Mathematical models are a key tool in the study of how autoimmune diseases appear and how our bodies can fight them.
T type lymphocytes are cells that are part of the immune system of the human body.
Its processes of creation and maturation are especially delicate, since any failure can lead to serious problems for the individual. Those problems include leukemia and a number of autoimmune diseases.
In recent years, differential equations have proven to be key in mathematical models that help study and understand the immune system and how it deals with autoimmune diseases.
T type lymphocytes participate in a process called “adaptive immune response”, which is the second stage of action of the immune system directed to protecting the body from infections caused by viruses, bacteria and other kinds of pathogens.
T type lymphocytes are created in the bone marrow, from the bodies stem cells. These cells become precursors of T type lymphocytes through thymic selection, a process of cell differentiation that lasts approximately three weeks and takes place in a part of body know as the thymus.
At each instant of the process, each of the cells can take a different route: It dies, divides or produces two new cells, or instead it produces a different cell.
It is very important to understand where and when each thymocyte receives a signal that indicates the option to follow.
These signals depend both on the epithelial cells of the thymus, in particular on a type of molecules known as antigens, that they have on their cell membrane, and on the type T receptor that the thymocyte displays on its surface.
It is precisely the interaction between the T receptors of a thymocyte and the antigens of the epithelial cells what determines its future.
If the interaction is of great biochemical affinity, the thymocyte must die by a process known as apoptosis, or the programmed cell death.
If the affinity is very small or null, death is due to “negligence”.
In the case of intermediate affinities, the thymocyte undergoes a process of differentiation and continues maturation.
The process of quantifying the kinetics of thymic selection is carried out in part by measuring death rates, or the frequency with which a thymocyte receives a death signal, as well as the rates of differentiation or proliferation, the frequency with which it receives a signal of differentiation or cell division.
Knowing these rates would allow scientists to predict, for example, the average time a thymocyte spends in each phase of the thymic maturation process.
However, it is not for scientists to determine these parameters by conducting experiments, since it would require observing the trajectory of each T type pre-lymphocyte in the thymus of the individual studied, and current microscopy techniques only allow this observation for a relatively short period.
Mathematics provides precise tools to describe cell populations and their changes over time, through something called deterministic population models.
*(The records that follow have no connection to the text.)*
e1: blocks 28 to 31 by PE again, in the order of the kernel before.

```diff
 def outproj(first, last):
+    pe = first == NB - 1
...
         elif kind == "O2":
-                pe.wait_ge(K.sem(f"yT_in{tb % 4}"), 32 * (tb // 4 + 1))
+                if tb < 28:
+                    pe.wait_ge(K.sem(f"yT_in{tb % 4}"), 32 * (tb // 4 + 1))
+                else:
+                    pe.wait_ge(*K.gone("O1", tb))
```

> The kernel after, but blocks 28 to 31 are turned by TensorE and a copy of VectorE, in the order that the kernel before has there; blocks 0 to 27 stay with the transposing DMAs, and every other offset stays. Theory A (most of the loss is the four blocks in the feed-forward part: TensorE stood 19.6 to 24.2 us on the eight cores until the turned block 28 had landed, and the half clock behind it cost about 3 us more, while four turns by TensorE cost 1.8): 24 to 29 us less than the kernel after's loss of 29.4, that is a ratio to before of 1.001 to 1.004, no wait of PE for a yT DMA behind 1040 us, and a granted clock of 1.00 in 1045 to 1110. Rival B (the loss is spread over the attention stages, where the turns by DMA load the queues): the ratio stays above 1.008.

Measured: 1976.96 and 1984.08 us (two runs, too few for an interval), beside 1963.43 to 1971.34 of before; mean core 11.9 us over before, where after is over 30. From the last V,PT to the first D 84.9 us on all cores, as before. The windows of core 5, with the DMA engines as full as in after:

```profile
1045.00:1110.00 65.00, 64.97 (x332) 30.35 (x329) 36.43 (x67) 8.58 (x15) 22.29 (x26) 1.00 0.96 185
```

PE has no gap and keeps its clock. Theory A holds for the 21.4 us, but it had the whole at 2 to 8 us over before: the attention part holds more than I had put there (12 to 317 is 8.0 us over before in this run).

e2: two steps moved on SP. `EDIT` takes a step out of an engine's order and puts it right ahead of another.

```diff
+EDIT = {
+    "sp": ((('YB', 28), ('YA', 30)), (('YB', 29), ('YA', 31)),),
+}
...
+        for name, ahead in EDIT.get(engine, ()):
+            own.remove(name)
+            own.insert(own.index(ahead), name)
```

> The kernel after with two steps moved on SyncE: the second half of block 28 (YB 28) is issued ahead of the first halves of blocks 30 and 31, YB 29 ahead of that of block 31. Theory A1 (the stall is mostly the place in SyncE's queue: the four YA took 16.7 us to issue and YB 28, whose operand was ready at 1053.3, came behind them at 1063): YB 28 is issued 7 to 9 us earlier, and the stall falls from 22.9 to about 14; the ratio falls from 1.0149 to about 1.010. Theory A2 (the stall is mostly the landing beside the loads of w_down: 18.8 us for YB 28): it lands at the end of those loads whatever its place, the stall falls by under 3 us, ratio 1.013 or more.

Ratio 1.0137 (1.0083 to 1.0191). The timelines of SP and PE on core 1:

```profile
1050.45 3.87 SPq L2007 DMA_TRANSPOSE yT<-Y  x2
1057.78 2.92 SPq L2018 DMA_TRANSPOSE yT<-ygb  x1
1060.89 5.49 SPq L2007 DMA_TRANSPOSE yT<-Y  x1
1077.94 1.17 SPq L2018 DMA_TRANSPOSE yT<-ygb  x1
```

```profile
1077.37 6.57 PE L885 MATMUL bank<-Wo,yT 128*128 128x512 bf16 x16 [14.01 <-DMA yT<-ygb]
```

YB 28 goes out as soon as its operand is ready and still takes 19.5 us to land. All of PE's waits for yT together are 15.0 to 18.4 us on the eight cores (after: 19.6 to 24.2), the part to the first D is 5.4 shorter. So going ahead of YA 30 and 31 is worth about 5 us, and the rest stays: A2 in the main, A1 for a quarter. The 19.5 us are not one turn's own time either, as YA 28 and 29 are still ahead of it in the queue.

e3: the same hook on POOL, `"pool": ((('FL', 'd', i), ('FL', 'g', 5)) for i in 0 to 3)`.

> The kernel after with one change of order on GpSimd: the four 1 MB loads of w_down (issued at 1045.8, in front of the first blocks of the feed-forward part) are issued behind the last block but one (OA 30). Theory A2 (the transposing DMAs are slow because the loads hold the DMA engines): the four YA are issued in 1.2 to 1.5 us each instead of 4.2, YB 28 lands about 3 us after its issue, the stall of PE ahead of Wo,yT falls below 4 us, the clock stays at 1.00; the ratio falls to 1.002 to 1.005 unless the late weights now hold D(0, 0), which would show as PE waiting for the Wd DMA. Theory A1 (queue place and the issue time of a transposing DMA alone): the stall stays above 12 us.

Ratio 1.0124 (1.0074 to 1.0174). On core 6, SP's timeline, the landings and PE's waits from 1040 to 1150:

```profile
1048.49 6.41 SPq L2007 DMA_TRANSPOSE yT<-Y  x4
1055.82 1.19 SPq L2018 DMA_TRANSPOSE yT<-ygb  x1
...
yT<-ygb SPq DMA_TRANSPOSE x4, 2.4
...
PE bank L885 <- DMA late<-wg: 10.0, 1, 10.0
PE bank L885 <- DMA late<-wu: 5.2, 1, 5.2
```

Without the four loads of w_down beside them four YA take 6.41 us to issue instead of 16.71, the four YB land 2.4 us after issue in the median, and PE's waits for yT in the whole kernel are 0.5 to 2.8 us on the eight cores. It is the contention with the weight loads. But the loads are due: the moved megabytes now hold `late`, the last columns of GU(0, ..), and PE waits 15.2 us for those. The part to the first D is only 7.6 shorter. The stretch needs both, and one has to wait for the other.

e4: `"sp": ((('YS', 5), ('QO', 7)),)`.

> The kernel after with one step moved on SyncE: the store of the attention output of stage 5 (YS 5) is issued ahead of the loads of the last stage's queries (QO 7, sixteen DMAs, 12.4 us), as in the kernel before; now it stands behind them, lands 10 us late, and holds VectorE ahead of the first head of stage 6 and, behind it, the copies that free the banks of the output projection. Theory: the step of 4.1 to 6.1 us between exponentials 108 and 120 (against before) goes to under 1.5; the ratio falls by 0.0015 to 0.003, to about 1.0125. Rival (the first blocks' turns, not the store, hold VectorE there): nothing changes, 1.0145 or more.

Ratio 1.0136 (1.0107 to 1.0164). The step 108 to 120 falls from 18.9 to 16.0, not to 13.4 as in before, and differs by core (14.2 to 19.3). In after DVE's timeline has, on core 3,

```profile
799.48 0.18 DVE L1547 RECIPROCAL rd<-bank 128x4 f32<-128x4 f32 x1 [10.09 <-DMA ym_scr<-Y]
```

In essence, these models describe the temporal evolution of the population.
If the initial population is assumed to consist of a certain number of individuals, the equation describes how many there will be a little later, or if the population changes by migration, by death or by birth of new individuals.
Each population model depends on its own migration mechanisms, for example, a constant flow or not of individual cells, their death and/or birth.
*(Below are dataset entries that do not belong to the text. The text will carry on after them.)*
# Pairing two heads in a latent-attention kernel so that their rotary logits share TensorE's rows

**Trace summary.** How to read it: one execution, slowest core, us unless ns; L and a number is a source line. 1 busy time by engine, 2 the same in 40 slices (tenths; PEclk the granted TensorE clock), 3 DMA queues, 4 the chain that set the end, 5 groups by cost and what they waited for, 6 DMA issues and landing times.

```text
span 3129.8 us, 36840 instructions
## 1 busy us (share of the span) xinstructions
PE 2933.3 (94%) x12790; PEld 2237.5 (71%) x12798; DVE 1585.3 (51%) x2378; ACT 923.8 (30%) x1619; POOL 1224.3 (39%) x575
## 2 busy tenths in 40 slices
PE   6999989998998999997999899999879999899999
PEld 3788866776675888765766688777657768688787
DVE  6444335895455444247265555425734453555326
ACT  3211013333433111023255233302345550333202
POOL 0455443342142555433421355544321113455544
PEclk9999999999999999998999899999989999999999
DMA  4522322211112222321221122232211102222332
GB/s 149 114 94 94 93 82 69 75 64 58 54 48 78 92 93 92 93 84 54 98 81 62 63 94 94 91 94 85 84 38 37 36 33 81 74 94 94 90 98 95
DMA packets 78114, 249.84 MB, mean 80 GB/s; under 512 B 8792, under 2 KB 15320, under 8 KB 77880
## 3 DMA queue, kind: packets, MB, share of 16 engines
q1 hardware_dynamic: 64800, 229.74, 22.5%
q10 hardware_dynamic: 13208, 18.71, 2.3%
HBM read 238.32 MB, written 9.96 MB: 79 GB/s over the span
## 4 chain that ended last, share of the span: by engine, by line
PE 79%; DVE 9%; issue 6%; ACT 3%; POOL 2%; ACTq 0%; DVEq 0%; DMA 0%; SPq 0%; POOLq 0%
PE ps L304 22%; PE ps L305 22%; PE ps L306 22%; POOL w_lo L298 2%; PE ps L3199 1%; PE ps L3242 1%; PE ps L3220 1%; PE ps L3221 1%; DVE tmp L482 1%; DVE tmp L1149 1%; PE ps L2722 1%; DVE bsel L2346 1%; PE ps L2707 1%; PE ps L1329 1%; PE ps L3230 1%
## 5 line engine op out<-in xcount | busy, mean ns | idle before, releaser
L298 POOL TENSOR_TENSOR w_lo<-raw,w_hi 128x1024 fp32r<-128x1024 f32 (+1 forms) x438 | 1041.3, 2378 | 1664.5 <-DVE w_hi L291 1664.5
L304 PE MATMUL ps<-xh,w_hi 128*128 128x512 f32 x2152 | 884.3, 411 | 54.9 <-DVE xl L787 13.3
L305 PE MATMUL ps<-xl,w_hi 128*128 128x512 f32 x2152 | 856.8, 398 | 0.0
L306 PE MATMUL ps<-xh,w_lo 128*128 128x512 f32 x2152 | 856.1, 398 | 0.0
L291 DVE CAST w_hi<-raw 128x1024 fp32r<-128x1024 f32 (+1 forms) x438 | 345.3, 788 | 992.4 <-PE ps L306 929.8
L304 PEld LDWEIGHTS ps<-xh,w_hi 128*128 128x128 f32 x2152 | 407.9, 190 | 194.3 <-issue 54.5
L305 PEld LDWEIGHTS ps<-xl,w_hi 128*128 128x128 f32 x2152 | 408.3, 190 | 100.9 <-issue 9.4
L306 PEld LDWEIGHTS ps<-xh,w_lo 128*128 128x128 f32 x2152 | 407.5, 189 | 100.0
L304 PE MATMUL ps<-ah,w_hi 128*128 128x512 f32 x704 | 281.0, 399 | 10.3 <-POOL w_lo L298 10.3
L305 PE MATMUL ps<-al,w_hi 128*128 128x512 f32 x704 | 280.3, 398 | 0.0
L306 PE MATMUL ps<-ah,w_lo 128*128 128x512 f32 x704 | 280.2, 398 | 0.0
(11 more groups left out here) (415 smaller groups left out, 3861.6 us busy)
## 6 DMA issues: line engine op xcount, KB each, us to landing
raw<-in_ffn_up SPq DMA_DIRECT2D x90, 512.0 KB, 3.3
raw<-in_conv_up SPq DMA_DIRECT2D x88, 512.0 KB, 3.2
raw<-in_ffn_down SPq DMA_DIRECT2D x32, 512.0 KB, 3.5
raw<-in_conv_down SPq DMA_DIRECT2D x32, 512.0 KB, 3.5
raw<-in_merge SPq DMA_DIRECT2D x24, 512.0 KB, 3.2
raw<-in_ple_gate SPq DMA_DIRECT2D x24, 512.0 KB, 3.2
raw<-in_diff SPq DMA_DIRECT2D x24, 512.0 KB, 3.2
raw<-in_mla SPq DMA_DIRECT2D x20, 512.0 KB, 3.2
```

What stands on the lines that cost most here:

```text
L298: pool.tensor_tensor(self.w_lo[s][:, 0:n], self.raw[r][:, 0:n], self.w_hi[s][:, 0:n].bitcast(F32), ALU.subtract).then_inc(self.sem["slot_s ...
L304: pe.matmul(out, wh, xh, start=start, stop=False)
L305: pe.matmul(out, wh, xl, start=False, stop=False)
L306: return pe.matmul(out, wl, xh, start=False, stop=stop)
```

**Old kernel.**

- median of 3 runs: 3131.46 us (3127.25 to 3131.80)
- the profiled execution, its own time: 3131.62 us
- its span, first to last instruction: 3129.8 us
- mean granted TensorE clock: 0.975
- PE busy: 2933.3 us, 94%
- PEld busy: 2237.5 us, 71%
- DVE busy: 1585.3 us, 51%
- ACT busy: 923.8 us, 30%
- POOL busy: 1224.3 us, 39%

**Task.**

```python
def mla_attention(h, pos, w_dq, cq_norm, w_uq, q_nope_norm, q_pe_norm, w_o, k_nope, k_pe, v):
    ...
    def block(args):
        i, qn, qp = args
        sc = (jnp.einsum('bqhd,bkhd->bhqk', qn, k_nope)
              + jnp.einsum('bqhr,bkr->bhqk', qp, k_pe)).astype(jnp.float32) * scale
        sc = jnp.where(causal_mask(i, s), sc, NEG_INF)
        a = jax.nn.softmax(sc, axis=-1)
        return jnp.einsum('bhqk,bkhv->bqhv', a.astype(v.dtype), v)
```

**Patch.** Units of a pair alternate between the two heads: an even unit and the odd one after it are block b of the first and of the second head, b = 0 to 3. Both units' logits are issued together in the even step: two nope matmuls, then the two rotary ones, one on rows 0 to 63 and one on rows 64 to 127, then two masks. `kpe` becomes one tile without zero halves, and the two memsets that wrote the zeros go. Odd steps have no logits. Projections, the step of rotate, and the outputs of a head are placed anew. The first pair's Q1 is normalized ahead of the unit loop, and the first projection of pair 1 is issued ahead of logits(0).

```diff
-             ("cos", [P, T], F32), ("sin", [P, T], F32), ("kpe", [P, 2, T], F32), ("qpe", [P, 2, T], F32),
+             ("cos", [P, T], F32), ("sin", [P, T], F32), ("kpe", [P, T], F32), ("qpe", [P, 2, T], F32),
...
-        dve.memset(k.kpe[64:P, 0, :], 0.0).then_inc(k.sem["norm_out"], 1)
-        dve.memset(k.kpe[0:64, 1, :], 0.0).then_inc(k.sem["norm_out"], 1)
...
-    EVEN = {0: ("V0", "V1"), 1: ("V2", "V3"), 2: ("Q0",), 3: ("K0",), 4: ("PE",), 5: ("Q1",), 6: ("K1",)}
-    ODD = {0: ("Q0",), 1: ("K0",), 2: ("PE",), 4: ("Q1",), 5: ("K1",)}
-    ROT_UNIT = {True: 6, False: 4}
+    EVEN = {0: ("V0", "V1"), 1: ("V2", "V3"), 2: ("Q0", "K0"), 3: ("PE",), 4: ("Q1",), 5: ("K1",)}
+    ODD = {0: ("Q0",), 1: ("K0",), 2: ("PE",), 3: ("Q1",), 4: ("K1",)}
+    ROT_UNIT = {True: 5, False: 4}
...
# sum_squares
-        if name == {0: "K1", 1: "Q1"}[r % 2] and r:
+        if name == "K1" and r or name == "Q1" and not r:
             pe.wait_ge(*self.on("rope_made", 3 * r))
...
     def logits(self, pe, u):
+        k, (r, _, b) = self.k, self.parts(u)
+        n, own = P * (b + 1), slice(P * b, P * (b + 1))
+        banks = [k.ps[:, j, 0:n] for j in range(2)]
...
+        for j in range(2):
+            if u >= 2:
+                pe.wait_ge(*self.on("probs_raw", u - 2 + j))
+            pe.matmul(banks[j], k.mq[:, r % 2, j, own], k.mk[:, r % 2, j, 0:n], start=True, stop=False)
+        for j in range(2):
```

Ordinary differential equations (EDOs) are key to these models, which allow the number of thymocytes in each maturation stage to be described over time time, and the mathematical models of populations that incorporate their death, differentiation and division rates, which characterize the thymic selection process.
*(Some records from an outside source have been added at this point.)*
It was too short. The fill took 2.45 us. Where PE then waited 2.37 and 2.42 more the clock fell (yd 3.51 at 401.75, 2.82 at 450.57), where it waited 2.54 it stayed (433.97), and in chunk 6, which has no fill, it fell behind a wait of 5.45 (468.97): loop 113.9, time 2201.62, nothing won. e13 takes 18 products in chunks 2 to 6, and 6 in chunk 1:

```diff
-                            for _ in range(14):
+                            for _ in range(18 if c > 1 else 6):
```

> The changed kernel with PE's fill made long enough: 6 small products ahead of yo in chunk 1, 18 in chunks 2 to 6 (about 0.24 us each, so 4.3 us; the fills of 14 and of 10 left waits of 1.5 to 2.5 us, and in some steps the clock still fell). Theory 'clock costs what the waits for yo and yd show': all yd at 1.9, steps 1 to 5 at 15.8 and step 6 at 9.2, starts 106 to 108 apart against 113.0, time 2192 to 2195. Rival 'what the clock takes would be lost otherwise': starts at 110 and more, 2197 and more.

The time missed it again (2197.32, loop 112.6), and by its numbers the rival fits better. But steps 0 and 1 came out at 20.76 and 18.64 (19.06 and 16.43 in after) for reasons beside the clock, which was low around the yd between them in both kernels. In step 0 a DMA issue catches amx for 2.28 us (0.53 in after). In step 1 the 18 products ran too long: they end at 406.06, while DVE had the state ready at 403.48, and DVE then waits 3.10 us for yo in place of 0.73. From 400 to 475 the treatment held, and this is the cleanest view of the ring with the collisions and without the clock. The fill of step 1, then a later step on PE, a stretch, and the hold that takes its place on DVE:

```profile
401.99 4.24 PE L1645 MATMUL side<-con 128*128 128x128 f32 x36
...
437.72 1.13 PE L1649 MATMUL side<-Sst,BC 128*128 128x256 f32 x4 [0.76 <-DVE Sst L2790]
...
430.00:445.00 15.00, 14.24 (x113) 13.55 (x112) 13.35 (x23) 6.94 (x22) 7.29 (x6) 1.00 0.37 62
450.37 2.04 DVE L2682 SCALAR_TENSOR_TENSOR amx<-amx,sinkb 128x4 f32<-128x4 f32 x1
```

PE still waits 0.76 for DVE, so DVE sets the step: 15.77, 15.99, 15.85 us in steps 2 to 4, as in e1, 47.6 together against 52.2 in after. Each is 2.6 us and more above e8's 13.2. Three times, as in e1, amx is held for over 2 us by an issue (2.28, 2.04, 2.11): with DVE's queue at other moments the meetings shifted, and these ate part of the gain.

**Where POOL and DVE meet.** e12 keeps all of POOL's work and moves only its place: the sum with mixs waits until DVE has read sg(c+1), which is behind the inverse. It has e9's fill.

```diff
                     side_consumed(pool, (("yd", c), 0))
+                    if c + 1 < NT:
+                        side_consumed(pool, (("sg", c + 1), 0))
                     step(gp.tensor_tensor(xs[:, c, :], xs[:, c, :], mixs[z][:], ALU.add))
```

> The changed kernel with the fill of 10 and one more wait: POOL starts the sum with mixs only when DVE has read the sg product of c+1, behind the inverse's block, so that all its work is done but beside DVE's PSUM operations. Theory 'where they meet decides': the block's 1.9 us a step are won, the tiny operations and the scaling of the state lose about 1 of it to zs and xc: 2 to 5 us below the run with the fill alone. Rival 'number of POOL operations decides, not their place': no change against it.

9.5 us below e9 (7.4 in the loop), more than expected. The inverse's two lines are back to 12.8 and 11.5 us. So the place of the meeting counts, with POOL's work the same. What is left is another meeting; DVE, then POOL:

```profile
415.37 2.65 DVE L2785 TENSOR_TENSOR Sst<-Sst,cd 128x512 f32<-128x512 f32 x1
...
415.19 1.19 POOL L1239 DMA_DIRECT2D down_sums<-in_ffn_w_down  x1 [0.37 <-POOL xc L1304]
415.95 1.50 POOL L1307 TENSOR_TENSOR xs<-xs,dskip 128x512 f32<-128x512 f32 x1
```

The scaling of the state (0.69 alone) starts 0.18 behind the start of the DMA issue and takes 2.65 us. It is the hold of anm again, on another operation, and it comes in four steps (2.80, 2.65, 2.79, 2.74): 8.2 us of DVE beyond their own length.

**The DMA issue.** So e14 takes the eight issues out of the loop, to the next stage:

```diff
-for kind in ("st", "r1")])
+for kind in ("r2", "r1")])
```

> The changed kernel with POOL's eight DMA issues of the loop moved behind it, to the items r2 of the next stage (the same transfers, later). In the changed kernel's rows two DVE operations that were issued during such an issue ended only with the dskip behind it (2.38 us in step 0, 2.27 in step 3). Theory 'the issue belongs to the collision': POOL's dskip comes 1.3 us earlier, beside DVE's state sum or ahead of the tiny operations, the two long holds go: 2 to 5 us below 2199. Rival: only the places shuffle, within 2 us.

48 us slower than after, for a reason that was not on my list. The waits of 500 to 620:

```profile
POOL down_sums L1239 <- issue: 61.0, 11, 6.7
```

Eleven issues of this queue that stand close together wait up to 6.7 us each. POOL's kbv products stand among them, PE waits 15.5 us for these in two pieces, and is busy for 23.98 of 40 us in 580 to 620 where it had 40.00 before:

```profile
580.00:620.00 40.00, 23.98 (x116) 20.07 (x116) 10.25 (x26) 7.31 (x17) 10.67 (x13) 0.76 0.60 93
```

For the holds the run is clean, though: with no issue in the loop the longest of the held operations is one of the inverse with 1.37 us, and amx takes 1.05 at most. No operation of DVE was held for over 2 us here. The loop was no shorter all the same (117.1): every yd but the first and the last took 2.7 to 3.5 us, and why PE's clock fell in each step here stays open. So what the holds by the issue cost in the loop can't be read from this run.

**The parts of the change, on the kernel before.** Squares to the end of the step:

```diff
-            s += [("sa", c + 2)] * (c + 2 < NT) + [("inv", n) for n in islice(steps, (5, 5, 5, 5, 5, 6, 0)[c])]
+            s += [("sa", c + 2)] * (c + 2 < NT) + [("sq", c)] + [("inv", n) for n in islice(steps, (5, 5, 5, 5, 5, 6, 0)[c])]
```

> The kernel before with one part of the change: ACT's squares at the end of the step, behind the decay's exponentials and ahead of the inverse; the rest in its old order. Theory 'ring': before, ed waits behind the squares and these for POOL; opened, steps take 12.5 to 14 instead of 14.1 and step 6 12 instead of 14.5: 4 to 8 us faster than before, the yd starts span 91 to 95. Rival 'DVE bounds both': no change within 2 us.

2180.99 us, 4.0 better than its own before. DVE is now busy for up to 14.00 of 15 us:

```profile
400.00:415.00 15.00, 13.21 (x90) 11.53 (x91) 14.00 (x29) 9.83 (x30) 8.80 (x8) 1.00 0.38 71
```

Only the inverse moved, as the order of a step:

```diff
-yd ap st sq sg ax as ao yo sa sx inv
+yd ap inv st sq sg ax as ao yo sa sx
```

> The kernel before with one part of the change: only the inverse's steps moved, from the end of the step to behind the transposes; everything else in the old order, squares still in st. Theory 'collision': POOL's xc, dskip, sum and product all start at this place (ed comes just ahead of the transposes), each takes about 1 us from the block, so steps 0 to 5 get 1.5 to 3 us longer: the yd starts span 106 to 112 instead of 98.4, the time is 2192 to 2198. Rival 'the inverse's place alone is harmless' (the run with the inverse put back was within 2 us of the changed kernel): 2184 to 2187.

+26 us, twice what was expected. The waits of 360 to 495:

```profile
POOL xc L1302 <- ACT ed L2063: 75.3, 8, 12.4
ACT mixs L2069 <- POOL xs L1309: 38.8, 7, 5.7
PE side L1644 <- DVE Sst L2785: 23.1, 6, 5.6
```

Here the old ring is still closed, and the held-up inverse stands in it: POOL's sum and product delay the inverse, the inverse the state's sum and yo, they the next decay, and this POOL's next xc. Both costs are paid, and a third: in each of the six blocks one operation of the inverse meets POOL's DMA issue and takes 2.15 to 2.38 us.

The parameters that are used to obtain trustworthy measurements are: the influx into the thymus from the bone marrow, the death rates of each population, the differentiation rates, proliferation rates, and the rate of migration to the blood of the lymphocytes that have survived the entire process.
Experimental data required by the model to determine these parameters include the number of thymocytes of each population at different times.
By joining experimental data with a mathematical model, scientists determined the rates of the thymic selection process.
A preliminary study allows scientists to conclude that less than 9% of the pre-T type lymphocytes that begin the process of thymic maturation actually manage to reach the end.
This is just one of the many examples of applications of mathematics to immunology, but much remains to be done.
A major challenge today is to understand both the dynamics and the molecular mechanisms of immune responses in tumors and thus improve existing immune therapies against cancer, for example.
For mathematicians, an important challenge is to learn how to describe biological processes at the individual cell level, instead of at the population level.